Jessie's been conlanging her whole life, and now makes a living as a professional conlanger. Working with me she's created languages for Freeform's Motherland: Fort Salem, Peacock's Vampire Academy, Pixar's Elemental, Legendary's Dune, and, premiering today, the Kryptonian language Suh Ankripton in Warner Bros.' Suerpman!
Additionally, Jessie has always been invested in putting together resources for conlangers. She created the Conlang Year project, to help conlangers build a language by doing a small piece of work each day; the massive Conlang-Venture .pdf, which is a choose-your-own-adventure that guides you through naturalistic conlanging; and the conlang GramBank spreadsheet, to help conlangers share their work more effectively.

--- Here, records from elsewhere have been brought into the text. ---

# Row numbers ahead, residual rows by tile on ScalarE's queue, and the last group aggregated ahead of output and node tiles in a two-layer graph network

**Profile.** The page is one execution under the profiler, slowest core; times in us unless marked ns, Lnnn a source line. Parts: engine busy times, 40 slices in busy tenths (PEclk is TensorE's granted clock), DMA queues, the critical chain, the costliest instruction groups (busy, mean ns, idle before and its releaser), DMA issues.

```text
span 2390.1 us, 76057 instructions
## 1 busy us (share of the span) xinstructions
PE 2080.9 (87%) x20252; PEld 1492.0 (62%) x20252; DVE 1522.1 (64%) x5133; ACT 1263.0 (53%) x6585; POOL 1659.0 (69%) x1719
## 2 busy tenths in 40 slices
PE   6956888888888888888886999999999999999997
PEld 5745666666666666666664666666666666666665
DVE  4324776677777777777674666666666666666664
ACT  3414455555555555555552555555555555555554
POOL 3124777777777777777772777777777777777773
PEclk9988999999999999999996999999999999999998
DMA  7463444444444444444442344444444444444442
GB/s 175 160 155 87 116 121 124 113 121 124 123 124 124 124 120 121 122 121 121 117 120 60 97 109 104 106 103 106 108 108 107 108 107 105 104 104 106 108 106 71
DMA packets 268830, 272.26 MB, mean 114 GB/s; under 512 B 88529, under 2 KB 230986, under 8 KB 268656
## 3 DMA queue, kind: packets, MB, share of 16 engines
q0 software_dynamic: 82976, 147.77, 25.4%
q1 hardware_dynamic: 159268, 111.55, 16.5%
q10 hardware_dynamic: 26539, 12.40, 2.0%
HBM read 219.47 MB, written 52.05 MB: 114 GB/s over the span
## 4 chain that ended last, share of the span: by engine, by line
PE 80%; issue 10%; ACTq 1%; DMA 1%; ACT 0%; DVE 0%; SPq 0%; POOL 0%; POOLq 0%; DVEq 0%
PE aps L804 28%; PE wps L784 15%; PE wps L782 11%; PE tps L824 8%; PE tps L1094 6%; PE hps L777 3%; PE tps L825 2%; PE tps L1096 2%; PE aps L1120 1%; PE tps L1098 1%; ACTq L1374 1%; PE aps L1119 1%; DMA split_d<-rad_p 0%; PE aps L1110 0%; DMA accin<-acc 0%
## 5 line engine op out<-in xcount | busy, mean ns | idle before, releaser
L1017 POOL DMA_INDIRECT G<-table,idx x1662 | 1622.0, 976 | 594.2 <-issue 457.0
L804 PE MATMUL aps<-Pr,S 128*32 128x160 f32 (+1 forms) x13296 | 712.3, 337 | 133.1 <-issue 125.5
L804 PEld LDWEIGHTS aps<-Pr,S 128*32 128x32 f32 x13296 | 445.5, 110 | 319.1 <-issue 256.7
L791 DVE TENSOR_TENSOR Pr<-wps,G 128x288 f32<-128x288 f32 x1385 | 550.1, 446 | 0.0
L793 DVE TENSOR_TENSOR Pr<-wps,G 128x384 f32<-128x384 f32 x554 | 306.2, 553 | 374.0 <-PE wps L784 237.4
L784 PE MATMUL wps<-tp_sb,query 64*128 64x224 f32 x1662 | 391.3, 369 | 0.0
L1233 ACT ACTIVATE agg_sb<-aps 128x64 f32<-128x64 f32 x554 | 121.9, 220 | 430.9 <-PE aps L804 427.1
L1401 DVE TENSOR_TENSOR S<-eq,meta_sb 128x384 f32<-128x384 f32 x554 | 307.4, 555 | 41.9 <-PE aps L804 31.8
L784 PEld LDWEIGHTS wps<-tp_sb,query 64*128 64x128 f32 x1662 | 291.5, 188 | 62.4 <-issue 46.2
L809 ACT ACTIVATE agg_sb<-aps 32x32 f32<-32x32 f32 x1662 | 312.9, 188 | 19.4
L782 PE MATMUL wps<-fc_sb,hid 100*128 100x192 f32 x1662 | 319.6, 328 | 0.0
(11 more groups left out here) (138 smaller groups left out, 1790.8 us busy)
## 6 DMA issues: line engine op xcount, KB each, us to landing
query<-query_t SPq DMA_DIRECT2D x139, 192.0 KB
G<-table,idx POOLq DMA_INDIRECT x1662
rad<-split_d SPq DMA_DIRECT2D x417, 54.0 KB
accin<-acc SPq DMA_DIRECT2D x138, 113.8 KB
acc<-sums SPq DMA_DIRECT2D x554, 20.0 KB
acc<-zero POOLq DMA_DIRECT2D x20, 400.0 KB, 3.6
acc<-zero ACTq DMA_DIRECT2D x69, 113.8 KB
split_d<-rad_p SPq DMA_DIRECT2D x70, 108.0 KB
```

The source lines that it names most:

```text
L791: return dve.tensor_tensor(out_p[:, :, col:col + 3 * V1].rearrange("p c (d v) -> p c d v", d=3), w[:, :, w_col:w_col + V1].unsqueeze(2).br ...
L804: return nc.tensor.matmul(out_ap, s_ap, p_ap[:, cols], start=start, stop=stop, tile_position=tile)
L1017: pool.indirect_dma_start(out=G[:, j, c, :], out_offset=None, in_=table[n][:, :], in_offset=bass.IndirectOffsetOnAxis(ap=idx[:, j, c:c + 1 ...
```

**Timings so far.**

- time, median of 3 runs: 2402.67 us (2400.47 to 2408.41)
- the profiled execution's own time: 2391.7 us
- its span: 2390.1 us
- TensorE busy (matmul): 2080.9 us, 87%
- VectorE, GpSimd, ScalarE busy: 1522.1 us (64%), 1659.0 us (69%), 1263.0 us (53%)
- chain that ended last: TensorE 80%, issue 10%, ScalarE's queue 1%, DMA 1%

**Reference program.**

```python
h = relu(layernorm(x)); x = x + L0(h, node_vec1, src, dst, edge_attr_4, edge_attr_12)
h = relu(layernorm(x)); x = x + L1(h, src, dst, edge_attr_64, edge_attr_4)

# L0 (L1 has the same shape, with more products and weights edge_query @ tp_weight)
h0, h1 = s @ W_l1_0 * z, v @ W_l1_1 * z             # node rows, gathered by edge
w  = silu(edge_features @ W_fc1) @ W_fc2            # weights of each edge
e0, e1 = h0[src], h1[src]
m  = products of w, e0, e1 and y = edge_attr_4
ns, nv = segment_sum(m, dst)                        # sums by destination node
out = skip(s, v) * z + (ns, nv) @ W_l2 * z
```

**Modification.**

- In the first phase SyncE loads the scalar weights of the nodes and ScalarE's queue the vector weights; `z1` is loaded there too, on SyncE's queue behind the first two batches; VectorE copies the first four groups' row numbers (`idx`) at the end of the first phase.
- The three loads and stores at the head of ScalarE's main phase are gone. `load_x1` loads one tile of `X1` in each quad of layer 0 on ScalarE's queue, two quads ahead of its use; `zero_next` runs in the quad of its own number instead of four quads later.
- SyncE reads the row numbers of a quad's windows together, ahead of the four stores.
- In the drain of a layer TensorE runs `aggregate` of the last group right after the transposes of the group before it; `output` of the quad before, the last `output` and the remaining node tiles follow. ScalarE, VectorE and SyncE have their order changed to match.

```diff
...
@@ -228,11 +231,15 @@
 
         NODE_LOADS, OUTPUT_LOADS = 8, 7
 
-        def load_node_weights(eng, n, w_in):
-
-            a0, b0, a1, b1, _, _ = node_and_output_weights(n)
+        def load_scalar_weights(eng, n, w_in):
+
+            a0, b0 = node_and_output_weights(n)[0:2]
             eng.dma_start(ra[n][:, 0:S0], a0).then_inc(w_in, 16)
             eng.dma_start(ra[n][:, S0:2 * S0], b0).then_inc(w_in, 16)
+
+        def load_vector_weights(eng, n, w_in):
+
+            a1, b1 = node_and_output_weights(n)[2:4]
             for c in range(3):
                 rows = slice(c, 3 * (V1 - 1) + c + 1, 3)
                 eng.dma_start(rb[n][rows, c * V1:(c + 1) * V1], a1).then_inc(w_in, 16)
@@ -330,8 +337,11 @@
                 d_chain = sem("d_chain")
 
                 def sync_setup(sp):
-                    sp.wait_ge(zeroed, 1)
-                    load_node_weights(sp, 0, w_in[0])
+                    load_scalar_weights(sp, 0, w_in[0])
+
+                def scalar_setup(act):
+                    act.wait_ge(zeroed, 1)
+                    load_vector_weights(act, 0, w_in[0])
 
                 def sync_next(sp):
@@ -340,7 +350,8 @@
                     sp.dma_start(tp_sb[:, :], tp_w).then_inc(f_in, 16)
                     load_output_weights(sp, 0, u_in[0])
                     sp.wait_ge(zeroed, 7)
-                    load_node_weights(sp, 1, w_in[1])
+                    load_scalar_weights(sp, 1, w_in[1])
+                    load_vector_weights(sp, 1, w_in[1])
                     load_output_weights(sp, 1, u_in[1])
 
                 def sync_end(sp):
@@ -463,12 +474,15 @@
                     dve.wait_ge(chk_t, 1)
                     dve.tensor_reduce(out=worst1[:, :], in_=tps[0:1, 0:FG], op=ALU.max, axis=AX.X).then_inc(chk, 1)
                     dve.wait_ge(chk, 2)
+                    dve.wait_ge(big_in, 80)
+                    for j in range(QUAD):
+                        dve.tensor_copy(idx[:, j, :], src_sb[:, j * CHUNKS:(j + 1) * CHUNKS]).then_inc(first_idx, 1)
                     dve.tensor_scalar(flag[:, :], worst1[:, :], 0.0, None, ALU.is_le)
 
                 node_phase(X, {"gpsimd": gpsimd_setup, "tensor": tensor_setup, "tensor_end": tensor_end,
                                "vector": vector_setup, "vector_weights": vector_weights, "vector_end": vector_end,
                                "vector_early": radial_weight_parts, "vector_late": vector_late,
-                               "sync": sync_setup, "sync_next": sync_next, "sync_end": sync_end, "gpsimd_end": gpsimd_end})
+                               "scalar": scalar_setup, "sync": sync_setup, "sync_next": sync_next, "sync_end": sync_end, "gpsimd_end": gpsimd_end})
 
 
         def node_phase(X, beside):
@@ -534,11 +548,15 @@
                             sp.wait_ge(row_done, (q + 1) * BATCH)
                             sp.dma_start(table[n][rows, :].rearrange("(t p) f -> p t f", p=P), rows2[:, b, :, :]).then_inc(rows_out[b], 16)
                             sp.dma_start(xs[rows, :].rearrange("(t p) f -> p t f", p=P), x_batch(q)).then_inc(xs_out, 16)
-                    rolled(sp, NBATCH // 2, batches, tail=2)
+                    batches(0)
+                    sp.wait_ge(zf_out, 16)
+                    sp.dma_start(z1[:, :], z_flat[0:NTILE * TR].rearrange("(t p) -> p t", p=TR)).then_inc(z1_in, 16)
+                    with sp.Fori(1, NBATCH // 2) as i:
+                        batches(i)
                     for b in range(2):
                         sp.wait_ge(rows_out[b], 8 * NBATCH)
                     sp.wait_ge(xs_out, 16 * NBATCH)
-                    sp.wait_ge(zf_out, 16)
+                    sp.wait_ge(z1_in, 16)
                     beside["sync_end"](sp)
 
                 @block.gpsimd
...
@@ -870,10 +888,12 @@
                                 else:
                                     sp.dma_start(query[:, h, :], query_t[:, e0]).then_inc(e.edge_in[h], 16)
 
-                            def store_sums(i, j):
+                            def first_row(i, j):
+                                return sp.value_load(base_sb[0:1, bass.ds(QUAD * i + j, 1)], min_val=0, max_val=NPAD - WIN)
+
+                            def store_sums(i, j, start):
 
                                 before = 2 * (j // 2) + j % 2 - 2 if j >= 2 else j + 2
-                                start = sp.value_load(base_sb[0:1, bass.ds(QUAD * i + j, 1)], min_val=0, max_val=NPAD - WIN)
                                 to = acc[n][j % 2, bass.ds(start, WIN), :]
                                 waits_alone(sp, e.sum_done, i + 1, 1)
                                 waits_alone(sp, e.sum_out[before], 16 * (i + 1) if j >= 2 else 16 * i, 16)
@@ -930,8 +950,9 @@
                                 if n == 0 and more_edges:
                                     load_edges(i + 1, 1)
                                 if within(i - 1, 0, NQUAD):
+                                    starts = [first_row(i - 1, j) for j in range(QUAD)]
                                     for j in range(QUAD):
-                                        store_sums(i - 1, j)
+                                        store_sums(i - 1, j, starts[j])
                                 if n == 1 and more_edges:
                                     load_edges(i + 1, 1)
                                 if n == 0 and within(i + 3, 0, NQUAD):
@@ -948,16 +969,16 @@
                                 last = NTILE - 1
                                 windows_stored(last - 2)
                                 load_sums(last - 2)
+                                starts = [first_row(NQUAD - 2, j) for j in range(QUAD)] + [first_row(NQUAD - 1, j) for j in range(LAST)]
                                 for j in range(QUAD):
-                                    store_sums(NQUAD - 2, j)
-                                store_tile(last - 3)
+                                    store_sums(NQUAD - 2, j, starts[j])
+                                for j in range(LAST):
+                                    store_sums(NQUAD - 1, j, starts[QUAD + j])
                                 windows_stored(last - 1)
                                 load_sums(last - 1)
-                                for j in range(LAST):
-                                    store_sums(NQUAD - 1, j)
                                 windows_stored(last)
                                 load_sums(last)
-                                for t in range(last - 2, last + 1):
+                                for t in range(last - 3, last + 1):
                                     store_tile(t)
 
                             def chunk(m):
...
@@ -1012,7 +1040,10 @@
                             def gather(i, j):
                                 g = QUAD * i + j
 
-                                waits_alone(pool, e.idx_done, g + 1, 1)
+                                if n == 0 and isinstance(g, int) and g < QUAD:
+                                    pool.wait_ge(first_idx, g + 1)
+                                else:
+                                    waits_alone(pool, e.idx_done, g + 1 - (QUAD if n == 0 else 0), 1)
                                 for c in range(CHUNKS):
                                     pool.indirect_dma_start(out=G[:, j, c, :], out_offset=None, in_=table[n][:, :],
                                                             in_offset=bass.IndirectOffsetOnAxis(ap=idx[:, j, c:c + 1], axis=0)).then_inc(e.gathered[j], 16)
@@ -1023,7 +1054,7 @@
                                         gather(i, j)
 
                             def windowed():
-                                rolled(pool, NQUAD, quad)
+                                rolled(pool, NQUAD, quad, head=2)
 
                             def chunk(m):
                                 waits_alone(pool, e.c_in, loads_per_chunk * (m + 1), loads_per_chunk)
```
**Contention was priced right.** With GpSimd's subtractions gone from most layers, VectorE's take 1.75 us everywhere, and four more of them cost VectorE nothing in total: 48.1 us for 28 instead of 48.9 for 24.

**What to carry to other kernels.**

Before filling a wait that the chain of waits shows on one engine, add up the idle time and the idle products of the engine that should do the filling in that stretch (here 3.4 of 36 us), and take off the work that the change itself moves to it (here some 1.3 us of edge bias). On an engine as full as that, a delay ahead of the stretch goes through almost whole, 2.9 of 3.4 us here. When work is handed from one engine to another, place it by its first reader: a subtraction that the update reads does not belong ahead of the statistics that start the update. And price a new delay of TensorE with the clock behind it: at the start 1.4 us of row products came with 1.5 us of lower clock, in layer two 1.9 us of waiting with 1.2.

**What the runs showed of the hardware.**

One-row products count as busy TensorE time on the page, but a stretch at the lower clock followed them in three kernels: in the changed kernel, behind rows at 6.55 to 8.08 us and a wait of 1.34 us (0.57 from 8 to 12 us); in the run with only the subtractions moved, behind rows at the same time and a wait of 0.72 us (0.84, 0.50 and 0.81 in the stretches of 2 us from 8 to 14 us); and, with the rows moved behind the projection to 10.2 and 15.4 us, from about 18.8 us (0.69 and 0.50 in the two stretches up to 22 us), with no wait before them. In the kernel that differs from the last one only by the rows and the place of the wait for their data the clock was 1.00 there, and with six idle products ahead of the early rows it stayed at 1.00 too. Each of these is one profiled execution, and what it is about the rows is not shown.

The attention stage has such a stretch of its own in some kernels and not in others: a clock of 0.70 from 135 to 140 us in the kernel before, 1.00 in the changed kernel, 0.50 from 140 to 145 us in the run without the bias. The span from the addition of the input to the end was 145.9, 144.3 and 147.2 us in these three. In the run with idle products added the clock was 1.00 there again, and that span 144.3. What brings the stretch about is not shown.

This year, though, she's come out with her biggest and best resource to date.
Coming out this October, Cambridge University is publishing Jessie's brand new conlang textbook How to Create a Language: The Conlang Guide:

If you ever wanted to read a book that went into more depth than The Art of Language Invention and with greater clarity, this is that book. Weighing in at nearly 500 pages, you can pre-order the book now, or wait until Kopikon when we'll have copies on hand for sale!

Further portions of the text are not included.